(WHAT IS EXPECTED): Return every record verbatim.

─── INPUT DATA ───

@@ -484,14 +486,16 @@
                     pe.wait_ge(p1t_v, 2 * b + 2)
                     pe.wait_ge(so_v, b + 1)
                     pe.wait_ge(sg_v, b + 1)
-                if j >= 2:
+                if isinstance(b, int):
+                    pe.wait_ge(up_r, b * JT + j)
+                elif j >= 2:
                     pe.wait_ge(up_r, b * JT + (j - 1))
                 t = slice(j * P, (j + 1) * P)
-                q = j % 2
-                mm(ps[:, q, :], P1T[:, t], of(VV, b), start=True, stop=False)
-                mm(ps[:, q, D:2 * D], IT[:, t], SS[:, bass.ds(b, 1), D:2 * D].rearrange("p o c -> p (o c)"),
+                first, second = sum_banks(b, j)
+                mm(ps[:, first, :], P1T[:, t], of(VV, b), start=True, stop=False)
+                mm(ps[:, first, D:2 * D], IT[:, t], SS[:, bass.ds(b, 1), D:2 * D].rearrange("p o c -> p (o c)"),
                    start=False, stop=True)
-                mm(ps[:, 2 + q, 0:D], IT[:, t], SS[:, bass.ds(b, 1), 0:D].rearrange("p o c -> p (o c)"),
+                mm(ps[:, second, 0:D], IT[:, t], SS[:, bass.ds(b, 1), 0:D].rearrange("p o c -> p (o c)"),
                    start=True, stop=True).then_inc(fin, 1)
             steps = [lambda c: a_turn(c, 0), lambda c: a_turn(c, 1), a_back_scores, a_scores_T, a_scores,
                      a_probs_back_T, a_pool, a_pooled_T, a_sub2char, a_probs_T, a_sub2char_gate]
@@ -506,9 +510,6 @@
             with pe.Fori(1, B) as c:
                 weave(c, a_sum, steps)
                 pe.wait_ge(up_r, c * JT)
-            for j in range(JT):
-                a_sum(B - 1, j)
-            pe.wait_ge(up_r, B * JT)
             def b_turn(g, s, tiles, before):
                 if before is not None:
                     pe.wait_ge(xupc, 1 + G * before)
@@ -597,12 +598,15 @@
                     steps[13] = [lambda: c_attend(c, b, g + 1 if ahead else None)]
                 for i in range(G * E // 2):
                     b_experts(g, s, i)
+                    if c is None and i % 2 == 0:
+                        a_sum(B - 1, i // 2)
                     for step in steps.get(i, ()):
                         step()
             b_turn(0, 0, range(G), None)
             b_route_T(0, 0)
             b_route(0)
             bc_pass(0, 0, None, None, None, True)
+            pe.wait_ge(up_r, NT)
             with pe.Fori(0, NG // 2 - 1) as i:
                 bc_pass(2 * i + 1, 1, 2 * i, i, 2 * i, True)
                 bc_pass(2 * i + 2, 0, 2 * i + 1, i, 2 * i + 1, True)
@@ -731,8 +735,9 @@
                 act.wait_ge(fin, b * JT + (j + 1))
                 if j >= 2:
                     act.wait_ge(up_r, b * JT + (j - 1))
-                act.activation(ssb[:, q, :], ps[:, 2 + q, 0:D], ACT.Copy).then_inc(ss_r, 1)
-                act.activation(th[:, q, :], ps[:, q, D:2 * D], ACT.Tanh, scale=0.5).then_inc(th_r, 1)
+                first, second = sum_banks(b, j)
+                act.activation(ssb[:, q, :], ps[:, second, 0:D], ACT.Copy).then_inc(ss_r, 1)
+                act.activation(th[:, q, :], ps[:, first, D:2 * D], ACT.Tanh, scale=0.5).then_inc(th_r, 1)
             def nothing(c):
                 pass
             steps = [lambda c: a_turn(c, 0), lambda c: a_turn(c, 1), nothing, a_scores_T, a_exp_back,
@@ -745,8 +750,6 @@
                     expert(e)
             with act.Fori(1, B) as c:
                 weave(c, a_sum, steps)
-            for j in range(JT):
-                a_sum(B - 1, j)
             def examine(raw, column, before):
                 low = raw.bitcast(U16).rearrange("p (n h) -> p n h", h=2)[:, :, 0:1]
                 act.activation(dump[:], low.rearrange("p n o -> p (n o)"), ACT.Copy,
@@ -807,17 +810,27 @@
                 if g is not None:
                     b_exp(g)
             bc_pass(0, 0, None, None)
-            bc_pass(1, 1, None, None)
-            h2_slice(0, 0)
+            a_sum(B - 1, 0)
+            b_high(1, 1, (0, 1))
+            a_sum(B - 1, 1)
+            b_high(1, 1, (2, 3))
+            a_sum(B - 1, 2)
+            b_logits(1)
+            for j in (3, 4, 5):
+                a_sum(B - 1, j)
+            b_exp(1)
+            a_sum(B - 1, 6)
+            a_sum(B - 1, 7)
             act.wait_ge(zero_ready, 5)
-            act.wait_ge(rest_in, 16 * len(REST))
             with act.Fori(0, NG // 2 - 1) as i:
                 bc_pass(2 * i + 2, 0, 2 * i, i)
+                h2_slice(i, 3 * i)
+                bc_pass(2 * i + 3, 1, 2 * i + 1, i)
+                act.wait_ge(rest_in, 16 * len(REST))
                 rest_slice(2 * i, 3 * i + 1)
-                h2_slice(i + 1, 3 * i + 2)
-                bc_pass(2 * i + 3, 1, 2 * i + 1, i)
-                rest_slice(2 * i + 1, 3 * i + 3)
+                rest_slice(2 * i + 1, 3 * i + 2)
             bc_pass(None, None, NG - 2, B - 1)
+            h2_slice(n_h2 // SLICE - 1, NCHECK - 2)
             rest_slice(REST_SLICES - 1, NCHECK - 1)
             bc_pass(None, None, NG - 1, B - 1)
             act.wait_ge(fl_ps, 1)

───

(EXERCISE RESPONSE):
@@ -484,14 +486,16 @@
                     pe.wait_ge(p1t_v, 2 * b + 2)
                     pe.wait_ge(so_v, b + 1)
                     pe.wait_ge(sg_v, b + 1)
-                if j >= 2:
+                if isinstance(b, int):
+                    pe.wait_ge(up_r, b * JT + j)
+                elif j >= 2:
                     pe.wait_ge(up_r, b * JT + (j - 1))
                 t = slice(j * P, (j + 1) * P)
-                q = j % 2
-                mm(ps[:, q, :], P1T[:, t], of(VV, b), start=True, stop=False)
-                mm(ps[:, q, D:2 * D], IT[:, t], SS[:, bass.ds(b, 1), D:2 * D].rearrange("p o c -> p (o c)"),
+                first, second = sum_banks(b, j)
+                mm(ps[:, first, :], P1T[:, t], of(VV, b), start=True, stop=False)
+                mm(ps[:, first, D:2 * D], IT[:, t], SS[:, bass.ds(b, 1), D:2 * D].rearrange("p o c -> p (o c)"),
                    start=False, stop=True)
-                mm(ps[:, 2 + q, 0:D], IT[:, t], SS[:, bass.ds(b, 1), 0:D].rearrange("p o c -> p (o c)"),
+                mm(ps[:, second, 0:D], IT[:, t], SS[:, bass.ds(b, 1), 0:D].rearrange("p o c -> p (o c)"),
                    start=True, stop=True).then_inc(fin, 1)
             steps = [lambda c: a_turn(c, 0), lambda c: a_turn(c, 1), a_back_scores, a_scores_T, a_scores,
                      a_probs_back_T, a_pool, a_pooled_T, a_sub2char, a_probs_T, a_sub2char_gate]
@@ -506,9 +510,6 @@
             with pe.Fori(1, B) as c:
                 weave(c, a_sum, steps)
                 pe.wait_ge(up_r, c * JT)
-            for j in range(JT):
-                a_sum(B - 1, j)
-            pe.wait_ge(up_r, B * JT)
             def b_turn(g, s, tiles, before):
                 if before is not None:
                     pe.wait_ge(xupc, 1 + G * before)
@@ -597,12 +598,15 @@
                     steps[13] = [lambda: c_attend(c, b, g + 1 if ahead else None)]
                 for i in range(G * E // 2):
                     b_experts(g, s, i)
+                    if c is None and i % 2 == 0:
+                        a_sum(B - 1, i // 2)
                     for step in steps.get(i, ()):
                         step()
             b_turn(0, 0, range(G), None)
             b_route_T(0, 0)
             b_route(0)
             bc_pass(0, 0, None, None, None, True)
+            pe.wait_ge(up_r, NT)
             with pe.Fori(0, NG // 2 - 1) as i:
                 bc_pass(2 * i + 1, 1, 2 * i, i, 2 * i, True)
                 bc_pass(2 * i + 2, 0, 2 * i + 1, i, 2 * i + 1, True)
@@ -731,8 +735,9 @@
                 act.wait_ge(fin, b * JT + (j + 1))
                 if j >= 2:
                     act.wait_ge(up_r, b * JT + (j - 1))
-                act.activation(ssb[:, q, :], ps[:, 2 + q, 0:D], ACT.Copy).then_inc(ss_r, 1)
-                act.activation(th[:, q, :], ps[:, q, D:2 * D], ACT.Tanh, scale=0.5).then_inc(th_r, 1)
+                first, second = sum_banks(b, j)
+                act.activation(ssb[:, q, :], ps[:, second, 0:D], ACT.Copy).then_inc(ss_r, 1)
+                act.activation(th[:, q, :], ps[:, first, D:2 * D], ACT.Tanh, scale=0.5).then_inc(th_r, 1)
             def nothing(c):
                 pass
             steps = [lambda c: a_turn(c, 0), lambda c: a_turn(c, 1), nothing, a_scores_T, a_exp_back,
@@ -745,8 +750,6 @@
                     expert(e)
             with act.Fori(1, B) as c:
                 weave(c, a_sum, steps)
-            for j in range(JT):
-                a_sum(B - 1, j)
             def examine(raw, column, before):
                 low = raw.bitcast(U16).rearrange("p (n h) -> p n h", h=2)[:, :, 0:1]
                 act.activation(dump[:], low.rearrange("p n o -> p (n o)"), ACT.Copy,
@@ -807,17 +810,27 @@
                 if g is not None:
                     b_exp(g)
             bc_pass(0, 0, None, None)
-            bc_pass(1, 1, None, None)
-            h2_slice(0, 0)
+            a_sum(B - 1, 0)
+            b_high(1, 1, (0, 1))
+            a_sum(B - 1, 1)
+            b_high(1, 1, (2, 3))
+            a_sum(B - 1, 2)
+            b_logits(1)
+            for j in (3, 4, 5):
+                a_sum(B - 1, j)
+            b_exp(1)
+            a_sum(B - 1, 6)
+            a_sum(B - 1, 7)
             act.wait_ge(zero_ready, 5)
-            act.wait_ge(rest_in, 16 * len(REST))
             with act.Fori(0, NG // 2 - 1) as i:
                 bc_pass(2 * i + 2, 0, 2 * i, i)
+                h2_slice(i, 3 * i)
+                bc_pass(2 * i + 3, 1, 2 * i + 1, i)
+                act.wait_ge(rest_in, 16 * len(REST))
                 rest_slice(2 * i, 3 * i + 1)
-                h2_slice(i + 1, 3 * i + 2)
-                bc_pass(2 * i + 3, 1, 2 * i + 1, i)
-                rest_slice(2 * i + 1, 3 * i + 3)
+                rest_slice(2 * i + 1, 3 * i + 2)
             bc_pass(None, None, NG - 2, B - 1)
+            h2_slice(n_h2 // SLICE - 1, NCHECK - 2)
             rest_slice(REST_SLICES - 1, NCHECK - 1)
             bc_pass(None, None, NG - 1, B - 1)
             act.wait_ge(fl_ps, 1)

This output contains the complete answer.